Download or read book In But Not Of written by Hugh Hewitt and published by Thomas Nelson Inc. This book was released on 2012 with total page 284 pages. Available in PDF, EPUB and Kindle. Book excerpt: In, But Not Of provides readers with valuable insights, wisdom, personal experiences, and advice on how to rise in the world and achieve the kind of radical success that honors God.
Download or read book A Farewell to Mars written by Brian Zahnd and published by David C Cook. This book was released on 2014-06-01 with total page 149 pages. Available in PDF, EPUB and Kindle. Book excerpt: We know Jesus the Savior, but have we met Jesus, Prince of Peace? When did we accept vengeance as an acceptable part of the Christian life? How did violence and power seep into our understanding of faith and grace? For those troubled by this trend toward the sword, perhaps there is a better way. What if the message of Jesus differs radically differs from the drumbeats of war we hear all around us? Using his own journey from war crier to peacemaker and his in-depth study of peace in the scriptures, author and pastor Brian Zahnd reintroduces us to the gospel of Peace.

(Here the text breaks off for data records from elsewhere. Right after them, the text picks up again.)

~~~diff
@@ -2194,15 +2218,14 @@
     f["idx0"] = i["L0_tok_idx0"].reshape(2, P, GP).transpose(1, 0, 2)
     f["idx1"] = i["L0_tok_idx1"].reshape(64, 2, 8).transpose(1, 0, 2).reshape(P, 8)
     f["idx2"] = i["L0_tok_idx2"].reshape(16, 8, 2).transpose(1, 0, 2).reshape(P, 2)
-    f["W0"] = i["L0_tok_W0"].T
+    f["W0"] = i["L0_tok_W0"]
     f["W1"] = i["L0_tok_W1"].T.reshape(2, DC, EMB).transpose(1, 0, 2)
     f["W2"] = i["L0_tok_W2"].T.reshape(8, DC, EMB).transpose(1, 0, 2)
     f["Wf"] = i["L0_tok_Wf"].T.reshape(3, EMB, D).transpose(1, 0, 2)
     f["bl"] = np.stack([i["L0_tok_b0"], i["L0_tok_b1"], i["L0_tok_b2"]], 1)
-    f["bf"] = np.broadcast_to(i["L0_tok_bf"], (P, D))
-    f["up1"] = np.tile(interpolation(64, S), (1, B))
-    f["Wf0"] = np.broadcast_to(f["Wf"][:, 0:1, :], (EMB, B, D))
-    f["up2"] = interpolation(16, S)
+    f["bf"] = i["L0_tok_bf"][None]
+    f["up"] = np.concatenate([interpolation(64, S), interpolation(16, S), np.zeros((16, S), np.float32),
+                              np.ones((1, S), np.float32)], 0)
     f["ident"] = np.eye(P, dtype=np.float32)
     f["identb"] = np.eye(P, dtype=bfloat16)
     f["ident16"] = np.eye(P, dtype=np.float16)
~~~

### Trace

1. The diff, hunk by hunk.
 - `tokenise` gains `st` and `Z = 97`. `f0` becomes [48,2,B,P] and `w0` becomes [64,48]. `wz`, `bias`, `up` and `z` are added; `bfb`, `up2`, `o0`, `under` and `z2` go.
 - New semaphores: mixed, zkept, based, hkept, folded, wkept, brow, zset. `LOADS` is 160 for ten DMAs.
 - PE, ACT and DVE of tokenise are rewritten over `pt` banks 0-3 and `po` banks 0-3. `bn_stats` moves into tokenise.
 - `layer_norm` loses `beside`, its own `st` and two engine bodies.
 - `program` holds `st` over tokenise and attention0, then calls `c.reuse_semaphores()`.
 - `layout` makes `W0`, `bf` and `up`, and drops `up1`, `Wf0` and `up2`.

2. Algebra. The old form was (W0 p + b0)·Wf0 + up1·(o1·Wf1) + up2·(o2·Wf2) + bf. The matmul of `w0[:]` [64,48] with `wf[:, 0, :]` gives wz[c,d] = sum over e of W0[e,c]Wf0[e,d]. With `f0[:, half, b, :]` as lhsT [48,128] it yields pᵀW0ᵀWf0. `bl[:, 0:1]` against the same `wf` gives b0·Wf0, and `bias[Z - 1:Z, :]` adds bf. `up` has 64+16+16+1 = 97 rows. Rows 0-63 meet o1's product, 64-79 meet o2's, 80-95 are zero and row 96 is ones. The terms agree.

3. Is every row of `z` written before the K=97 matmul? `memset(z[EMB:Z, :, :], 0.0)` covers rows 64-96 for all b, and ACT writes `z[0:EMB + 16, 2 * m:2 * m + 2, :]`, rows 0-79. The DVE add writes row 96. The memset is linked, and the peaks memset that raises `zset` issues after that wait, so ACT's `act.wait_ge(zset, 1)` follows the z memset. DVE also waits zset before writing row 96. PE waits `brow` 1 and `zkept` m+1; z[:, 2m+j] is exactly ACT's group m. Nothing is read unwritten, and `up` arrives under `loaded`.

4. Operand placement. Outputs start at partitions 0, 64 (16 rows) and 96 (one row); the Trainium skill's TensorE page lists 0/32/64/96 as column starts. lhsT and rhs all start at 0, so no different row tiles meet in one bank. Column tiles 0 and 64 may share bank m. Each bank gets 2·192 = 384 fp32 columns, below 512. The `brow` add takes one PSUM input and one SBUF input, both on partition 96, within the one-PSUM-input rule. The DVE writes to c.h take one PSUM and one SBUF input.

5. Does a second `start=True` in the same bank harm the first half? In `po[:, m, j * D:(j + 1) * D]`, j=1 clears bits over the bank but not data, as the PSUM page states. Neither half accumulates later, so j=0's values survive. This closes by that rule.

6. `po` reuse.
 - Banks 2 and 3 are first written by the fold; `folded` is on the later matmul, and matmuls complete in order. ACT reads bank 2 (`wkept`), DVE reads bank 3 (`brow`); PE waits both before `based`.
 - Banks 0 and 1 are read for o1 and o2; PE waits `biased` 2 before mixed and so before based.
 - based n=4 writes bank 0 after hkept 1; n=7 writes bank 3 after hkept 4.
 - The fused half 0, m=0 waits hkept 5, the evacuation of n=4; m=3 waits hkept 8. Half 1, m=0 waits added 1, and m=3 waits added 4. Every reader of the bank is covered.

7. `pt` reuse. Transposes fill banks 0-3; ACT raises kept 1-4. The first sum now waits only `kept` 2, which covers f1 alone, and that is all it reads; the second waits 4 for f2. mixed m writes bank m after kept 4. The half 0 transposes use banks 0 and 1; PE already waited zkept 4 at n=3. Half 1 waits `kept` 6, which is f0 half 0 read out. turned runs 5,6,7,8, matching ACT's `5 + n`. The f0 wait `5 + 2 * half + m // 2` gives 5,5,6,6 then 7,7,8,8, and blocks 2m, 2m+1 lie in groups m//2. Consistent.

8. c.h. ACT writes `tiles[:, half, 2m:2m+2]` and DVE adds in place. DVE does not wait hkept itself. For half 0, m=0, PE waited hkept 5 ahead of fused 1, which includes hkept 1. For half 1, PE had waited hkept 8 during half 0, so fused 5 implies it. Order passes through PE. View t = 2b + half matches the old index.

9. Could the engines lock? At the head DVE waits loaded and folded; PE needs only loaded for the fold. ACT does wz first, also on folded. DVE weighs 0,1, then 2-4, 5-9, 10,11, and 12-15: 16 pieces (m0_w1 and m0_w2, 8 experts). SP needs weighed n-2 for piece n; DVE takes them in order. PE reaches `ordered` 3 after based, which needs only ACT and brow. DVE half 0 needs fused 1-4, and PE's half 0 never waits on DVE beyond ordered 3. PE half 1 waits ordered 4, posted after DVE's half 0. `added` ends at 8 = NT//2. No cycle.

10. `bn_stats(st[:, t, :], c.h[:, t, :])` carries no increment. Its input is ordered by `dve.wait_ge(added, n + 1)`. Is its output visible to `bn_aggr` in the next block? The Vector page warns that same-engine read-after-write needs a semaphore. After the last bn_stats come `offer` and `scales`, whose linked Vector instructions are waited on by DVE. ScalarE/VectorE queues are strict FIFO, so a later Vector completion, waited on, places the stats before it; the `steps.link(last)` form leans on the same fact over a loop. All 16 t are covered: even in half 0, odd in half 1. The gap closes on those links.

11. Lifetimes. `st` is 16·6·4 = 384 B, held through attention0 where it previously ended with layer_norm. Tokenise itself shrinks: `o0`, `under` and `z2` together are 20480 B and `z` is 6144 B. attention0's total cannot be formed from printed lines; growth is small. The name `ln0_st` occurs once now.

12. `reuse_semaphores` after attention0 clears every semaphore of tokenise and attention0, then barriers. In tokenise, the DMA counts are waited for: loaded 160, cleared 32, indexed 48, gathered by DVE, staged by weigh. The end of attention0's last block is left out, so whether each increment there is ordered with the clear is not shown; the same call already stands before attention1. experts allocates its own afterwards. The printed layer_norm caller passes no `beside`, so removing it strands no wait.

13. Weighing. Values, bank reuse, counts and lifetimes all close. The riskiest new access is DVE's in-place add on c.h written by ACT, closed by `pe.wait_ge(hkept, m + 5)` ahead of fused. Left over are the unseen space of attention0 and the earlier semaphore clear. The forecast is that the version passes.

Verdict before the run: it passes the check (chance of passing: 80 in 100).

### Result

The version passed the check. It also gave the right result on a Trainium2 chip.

Download or read book Saving My Assassin written by Virginia Prodan and published by Tyndale House Publishers, Inc.. This book was released on 2016 with total page 331 pages. Available in PDF, EPUB and Kindle. Book excerpt: "I should be dead. Buried in an unmarked grave in Romania. Obviously, I am not. God had other plans." At just under five feet tall, Virginia Prodan was no match for the towering 6' 10" gun-wielding assassin the Romanian government sent to her office to take her life. It was not the first time her life had been threatened--nor would it be the last. As a young attorney under Nicolae Ceausescu's brutal communist regime, Virginia had spent her entire life searching for the truth. When she finally found it in the pages of the most forbidden book in all of Romania, Virginia accepted the divine call to defend fellow followers of Christ against unjust persecution in an otherwise ungodly land. For this act of treason, she was kidnapped, beaten, tortured, placed under house arrest, and came within seconds of being executed under the orders of Ceausescu himself. How Virginia not only managed to elude her enemies time and again, but how she also helped expose the appalling secret that would ultimately lead to the demise of Ceausescu's evil empire is one of the most extraordinary stories ever told. A must-read for all generations, Saving My Assassin is the unforgettable account of one woman's search for truth, her defiance in the face of evil, and a surprise encounter that proves without a shadow of a doubt that nothing is impossible with God.